Il Brasile vuole esportare il suo programma di riduzione della povertà e a questo scopo ha creato Mundo sem Pobreza, il primo centro mondiale per sradicare la povertà. Questa ambiziosa iniziativa di cooperazione “Sur/Sur” (Sud del mondo per il Sud del mondo) consiste in una piattaforma web e in un vasto catalogo di informazioni in tre lingue, mirato allo scambio e alla formazione a distanza dei responsabili politici e degli operatori del settore dei paesi in via di sviluppo.

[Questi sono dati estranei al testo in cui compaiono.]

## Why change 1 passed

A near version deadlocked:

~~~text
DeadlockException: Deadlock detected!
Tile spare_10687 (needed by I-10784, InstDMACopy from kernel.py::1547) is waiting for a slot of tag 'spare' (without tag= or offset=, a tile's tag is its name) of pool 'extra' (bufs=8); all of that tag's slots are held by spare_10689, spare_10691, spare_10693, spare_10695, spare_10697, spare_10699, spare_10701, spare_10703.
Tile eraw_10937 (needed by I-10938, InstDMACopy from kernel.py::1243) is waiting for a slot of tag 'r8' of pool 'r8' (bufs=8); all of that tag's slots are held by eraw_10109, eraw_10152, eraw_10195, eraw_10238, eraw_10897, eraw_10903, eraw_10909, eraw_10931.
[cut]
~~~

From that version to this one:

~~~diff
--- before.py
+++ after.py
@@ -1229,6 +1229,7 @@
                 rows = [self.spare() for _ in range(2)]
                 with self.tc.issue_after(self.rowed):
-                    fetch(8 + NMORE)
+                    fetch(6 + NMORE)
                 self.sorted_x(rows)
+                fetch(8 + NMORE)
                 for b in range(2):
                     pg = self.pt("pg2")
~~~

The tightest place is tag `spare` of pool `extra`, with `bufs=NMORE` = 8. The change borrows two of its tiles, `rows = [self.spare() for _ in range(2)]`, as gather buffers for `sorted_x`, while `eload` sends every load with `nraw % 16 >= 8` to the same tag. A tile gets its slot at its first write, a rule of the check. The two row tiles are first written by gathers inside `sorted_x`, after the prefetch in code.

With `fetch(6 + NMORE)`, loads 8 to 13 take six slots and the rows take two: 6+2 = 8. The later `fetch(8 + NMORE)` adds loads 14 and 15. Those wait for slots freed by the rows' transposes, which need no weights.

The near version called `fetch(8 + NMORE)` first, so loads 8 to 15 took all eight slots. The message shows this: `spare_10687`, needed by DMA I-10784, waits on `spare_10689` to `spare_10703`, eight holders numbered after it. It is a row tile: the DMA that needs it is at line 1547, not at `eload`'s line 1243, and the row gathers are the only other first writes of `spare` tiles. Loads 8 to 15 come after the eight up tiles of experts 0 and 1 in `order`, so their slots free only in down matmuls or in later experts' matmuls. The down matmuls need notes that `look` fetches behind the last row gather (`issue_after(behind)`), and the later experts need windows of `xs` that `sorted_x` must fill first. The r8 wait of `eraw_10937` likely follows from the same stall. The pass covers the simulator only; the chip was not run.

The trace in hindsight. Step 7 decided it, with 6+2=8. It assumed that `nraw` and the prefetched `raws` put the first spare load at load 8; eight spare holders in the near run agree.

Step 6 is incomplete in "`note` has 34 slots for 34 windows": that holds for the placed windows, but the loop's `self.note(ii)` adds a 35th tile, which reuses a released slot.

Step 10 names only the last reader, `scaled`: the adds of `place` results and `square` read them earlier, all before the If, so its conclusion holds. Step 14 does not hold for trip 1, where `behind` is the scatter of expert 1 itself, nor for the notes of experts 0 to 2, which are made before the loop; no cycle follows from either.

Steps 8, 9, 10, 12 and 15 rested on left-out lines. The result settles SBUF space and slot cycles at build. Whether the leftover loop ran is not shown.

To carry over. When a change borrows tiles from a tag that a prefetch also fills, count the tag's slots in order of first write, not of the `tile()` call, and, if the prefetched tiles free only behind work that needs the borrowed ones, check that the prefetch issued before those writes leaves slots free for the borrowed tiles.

L’iniziativa, promossa dal Programma delle Nazioni Unite per lo Sviluppo (Pnud) e dalla Banca Mondiale, è stata presentata a inizio 2014 in un evento internazionale di fronte a ministri, amministratori ed esperti di 70 paesi. Il governo brasiliano promuove già cooperazione internazionale in paesi dell’America Latina, Africa, Asia e Medio Oriente attraverso l’assistenza tecnica a programmi di riduzione della povertà. Molti paesi in via di sviluppo si ispirano all’esempio del Brasile.

Tuttavia – come avverte il ministro dello Sviluppo Sociale brasiliano Tereza Campello – “nessuna politica può essere attuata o copiata in quanto tale, perché sono diverse le realtà di ogni ambiente”. In effetti i successi dei governi guidati dal Pt (Partido dos Trabalhadores) su questo terreno sono notevoli. Il Brasile è l’unica potenza emergente del gruppo Brics (Russia, India, Cina e Sudafrica, oltre al Brasile) che è riuscita a ridurre la disuguaglianza nell’ultimo decennio: la Banca Mondiale riporta che la disuguaglianza in Brasile, in base al coefficiente Gini che ne misura gli standard, è diminuita di 5,08 punti, mentre in Russia e in Cina è aumentata di 2,62 e 2,86 punti. Nel 2003, quando Luiz Inácio “Lula” da Silva iniziò a governare il Brasile, per fronteggiare il flagello della povertà creò il programma “Borsa Famiglia”, che alla fine del suo mandato, nel 2010, ha raggiunto 13 milioni di famiglie, in pratica 50 milioni di persone.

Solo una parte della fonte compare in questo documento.